On “everytime” in particular, the production combo of Max Martin and Ilya Salmanzadeh provide a perfect canvass for Ariana Grande to portray an in-depth picture of intense love and youthful desire. The best pop songs about love make you want to be in it, or remember it, or make you feel like you’re experiencing it, all of which is provoked at the onset of “everytime’s” twinkling production. It’s only exacerbated by Grande’s passionate expressions of the inconsistencies and obsessions that come with that kind of all-encompassing devotion: “I get weak and fall like a teenager/ why, oh why does God keep bringing me back to you?/ I get drunk, pretend that I’m over it / Self-destruct, show up like an idiot,” she sings on the chorus. A brew of desire, dependency, frustration, and exasperation color the rest of the song, which is the album’s most relatable and euphoric.

The song’s of synths, Caribbean steel drums, and heavy bass are reminiscent of pop records from the 90s, but with an updated sound that makes it fit in with much of radio-friendly music today. Essentially, it’s the right kind of Max Martin record, and Grande’s strong voice and her ability to be delicate, vulnerable, and forceful at once make her the perfect person to helm it.
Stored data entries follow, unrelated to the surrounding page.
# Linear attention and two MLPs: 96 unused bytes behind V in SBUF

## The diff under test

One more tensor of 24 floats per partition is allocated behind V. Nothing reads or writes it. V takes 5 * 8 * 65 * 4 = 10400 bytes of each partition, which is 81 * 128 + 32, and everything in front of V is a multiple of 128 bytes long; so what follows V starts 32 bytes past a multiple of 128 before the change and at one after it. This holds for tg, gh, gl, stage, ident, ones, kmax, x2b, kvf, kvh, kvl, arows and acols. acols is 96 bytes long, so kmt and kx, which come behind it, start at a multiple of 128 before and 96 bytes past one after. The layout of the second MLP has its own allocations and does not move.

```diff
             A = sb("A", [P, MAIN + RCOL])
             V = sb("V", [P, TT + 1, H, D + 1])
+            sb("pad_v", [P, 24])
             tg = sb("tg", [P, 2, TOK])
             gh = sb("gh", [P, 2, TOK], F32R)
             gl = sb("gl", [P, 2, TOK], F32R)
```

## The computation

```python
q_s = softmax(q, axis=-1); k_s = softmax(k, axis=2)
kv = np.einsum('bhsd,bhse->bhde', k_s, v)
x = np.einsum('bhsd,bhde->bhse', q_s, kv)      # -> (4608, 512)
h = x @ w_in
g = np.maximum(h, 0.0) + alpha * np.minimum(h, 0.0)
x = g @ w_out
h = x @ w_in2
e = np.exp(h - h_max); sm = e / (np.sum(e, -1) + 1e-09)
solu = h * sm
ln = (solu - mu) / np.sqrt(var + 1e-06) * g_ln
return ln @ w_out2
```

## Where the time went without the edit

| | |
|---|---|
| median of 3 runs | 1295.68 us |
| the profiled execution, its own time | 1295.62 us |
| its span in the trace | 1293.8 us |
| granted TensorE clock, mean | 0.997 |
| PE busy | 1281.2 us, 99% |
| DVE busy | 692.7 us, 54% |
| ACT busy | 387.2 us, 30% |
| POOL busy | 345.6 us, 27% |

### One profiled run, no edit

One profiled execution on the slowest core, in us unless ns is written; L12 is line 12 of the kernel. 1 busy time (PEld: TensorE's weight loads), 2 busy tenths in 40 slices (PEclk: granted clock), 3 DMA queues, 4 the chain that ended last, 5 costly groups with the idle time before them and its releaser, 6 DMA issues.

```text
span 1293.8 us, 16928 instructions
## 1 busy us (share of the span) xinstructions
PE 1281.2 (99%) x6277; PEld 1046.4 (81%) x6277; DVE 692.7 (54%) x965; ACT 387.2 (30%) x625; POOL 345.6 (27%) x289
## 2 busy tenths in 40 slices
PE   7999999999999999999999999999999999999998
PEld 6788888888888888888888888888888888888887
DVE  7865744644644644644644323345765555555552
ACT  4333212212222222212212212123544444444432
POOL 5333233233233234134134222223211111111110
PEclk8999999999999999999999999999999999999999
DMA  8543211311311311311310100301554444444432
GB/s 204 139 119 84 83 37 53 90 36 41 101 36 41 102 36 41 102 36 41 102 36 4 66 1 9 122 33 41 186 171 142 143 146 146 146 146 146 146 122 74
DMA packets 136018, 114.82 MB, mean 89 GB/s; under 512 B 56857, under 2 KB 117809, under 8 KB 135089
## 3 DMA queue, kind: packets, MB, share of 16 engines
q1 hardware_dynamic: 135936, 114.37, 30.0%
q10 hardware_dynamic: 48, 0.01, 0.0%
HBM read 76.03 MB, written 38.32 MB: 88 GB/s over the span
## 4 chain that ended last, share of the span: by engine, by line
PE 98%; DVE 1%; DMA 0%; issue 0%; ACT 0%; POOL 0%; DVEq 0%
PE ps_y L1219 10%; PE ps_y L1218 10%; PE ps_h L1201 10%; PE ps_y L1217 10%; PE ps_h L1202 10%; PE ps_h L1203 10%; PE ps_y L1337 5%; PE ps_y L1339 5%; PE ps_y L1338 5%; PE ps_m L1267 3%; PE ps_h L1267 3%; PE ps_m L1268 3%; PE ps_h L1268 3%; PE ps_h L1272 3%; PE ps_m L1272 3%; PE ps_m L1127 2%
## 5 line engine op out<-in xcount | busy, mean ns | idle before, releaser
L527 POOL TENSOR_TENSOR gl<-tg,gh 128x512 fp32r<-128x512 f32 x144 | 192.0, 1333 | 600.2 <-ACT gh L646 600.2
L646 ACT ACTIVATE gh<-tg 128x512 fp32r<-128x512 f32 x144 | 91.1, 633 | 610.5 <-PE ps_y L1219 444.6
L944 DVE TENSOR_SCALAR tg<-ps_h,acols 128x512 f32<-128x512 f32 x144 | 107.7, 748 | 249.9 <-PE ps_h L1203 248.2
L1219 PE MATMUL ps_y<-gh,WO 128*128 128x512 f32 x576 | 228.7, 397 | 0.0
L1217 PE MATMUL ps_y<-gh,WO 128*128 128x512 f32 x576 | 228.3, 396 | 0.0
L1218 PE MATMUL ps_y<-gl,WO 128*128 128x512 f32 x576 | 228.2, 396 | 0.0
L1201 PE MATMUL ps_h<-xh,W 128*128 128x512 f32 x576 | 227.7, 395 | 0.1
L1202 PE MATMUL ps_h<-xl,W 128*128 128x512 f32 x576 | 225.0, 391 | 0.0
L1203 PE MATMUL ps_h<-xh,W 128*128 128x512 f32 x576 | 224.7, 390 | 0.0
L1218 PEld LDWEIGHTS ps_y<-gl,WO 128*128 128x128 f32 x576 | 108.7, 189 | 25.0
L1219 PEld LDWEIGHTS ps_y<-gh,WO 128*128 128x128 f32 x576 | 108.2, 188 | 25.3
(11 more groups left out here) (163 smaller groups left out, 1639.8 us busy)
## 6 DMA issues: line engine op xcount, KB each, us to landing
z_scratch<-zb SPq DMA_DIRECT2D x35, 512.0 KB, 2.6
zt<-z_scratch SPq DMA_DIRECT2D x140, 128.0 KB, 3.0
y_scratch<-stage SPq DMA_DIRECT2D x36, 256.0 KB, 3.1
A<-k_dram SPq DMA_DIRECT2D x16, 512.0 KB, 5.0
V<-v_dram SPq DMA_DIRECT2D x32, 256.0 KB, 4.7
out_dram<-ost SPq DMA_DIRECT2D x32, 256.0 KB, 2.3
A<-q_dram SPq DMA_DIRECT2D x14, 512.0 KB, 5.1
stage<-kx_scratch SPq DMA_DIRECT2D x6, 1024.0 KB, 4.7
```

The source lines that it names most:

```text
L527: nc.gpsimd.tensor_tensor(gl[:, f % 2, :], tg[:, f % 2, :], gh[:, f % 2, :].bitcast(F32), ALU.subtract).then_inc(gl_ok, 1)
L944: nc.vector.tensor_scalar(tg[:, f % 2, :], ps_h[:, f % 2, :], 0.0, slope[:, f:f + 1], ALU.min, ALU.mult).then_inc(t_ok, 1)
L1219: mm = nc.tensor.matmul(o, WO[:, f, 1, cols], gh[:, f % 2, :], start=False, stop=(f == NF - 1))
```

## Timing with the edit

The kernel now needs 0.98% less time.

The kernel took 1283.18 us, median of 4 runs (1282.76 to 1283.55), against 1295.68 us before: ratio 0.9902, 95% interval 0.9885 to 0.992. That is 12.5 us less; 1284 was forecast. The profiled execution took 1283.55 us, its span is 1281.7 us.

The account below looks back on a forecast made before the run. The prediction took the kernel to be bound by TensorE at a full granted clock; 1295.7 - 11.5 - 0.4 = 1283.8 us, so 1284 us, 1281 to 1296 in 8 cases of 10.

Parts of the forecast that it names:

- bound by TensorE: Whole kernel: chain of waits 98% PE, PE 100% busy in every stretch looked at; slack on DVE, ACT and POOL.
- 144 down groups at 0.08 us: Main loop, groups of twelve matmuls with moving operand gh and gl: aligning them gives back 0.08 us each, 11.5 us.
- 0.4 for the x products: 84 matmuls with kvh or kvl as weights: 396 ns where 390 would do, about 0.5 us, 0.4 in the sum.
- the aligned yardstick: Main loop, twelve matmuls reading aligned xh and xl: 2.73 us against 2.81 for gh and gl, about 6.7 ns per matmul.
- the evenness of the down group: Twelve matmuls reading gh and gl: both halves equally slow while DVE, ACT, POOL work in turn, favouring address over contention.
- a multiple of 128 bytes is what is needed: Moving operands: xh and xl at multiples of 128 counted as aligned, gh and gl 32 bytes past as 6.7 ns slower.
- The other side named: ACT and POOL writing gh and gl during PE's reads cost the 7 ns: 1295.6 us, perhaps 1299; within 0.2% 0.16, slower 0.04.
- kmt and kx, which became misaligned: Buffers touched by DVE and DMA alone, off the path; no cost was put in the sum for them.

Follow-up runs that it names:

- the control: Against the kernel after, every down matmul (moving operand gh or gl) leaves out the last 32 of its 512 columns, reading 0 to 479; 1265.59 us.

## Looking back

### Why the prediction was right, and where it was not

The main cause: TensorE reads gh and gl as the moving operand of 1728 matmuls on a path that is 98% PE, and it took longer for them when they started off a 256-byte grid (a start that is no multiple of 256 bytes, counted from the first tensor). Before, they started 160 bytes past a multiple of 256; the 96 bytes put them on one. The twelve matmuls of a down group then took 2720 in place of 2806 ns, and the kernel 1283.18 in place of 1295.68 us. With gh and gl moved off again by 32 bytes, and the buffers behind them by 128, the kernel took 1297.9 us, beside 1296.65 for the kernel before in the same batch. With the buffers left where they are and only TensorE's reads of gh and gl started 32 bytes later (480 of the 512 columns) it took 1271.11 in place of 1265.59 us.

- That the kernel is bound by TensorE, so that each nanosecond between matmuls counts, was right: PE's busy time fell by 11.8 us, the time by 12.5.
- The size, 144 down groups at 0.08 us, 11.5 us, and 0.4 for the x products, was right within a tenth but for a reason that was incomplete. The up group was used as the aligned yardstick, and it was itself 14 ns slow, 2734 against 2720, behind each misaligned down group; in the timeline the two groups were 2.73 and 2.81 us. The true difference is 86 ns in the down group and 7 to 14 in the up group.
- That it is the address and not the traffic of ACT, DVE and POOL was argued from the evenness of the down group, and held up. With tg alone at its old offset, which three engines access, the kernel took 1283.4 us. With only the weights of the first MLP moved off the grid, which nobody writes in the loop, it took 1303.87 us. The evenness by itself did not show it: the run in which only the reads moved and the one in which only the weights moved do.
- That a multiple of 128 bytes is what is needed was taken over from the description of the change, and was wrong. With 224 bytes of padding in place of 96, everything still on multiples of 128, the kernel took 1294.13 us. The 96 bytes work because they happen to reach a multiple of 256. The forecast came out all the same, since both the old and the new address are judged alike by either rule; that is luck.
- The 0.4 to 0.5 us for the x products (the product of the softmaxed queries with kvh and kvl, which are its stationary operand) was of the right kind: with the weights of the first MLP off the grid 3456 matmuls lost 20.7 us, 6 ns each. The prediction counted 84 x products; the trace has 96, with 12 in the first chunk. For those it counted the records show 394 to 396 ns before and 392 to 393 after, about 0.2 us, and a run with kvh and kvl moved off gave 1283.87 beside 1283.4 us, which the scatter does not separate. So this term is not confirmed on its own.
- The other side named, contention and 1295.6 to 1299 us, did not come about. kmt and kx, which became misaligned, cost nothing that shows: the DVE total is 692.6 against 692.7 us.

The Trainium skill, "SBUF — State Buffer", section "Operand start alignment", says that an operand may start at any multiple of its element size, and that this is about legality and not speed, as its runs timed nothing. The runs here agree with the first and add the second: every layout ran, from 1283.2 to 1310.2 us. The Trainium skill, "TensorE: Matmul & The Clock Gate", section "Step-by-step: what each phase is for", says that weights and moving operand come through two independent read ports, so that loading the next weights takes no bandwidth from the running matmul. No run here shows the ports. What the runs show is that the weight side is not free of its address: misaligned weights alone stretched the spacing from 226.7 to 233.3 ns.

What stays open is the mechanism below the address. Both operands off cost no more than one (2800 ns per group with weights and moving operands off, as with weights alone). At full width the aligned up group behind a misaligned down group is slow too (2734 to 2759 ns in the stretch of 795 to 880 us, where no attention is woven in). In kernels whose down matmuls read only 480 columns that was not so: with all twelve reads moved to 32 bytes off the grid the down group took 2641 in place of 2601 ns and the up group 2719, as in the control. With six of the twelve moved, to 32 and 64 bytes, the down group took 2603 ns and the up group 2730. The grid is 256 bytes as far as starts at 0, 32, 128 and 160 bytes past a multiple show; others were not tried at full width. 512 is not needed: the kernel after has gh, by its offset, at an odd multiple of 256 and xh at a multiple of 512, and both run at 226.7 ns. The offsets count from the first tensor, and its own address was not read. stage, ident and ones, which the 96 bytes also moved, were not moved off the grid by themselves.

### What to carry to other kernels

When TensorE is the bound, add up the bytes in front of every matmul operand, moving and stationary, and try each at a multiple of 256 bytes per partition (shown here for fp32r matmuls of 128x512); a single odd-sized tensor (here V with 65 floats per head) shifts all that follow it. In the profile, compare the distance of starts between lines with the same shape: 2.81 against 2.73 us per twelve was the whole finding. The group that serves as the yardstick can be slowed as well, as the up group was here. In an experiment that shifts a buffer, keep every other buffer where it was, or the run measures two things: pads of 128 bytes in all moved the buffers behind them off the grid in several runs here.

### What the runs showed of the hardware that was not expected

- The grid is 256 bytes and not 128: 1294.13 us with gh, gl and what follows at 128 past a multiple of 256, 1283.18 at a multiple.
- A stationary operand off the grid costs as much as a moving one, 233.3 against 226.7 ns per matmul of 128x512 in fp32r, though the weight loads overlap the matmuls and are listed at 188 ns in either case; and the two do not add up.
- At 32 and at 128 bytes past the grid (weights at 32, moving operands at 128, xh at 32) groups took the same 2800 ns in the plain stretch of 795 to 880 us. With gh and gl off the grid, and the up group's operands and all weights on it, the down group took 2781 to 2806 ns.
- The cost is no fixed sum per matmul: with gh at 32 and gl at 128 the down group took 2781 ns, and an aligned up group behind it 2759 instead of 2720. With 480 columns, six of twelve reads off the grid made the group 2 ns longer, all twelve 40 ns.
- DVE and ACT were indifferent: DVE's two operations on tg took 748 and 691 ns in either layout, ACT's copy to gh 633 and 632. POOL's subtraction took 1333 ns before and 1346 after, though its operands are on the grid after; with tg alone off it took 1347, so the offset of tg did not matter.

It’s hard to imagine any other singer in pop who could do this song as well, making lines like, “I get tired of your no-shows, you get tired of my control / They keep telling me to let go, but I don’t really let go when I say so” sound both pristine vocally and believable emotionally. There’s something so personable about Grande as an artist and person that give lyrical cliches a genuine truthfulness, and Sweetener is at its best when that comes across.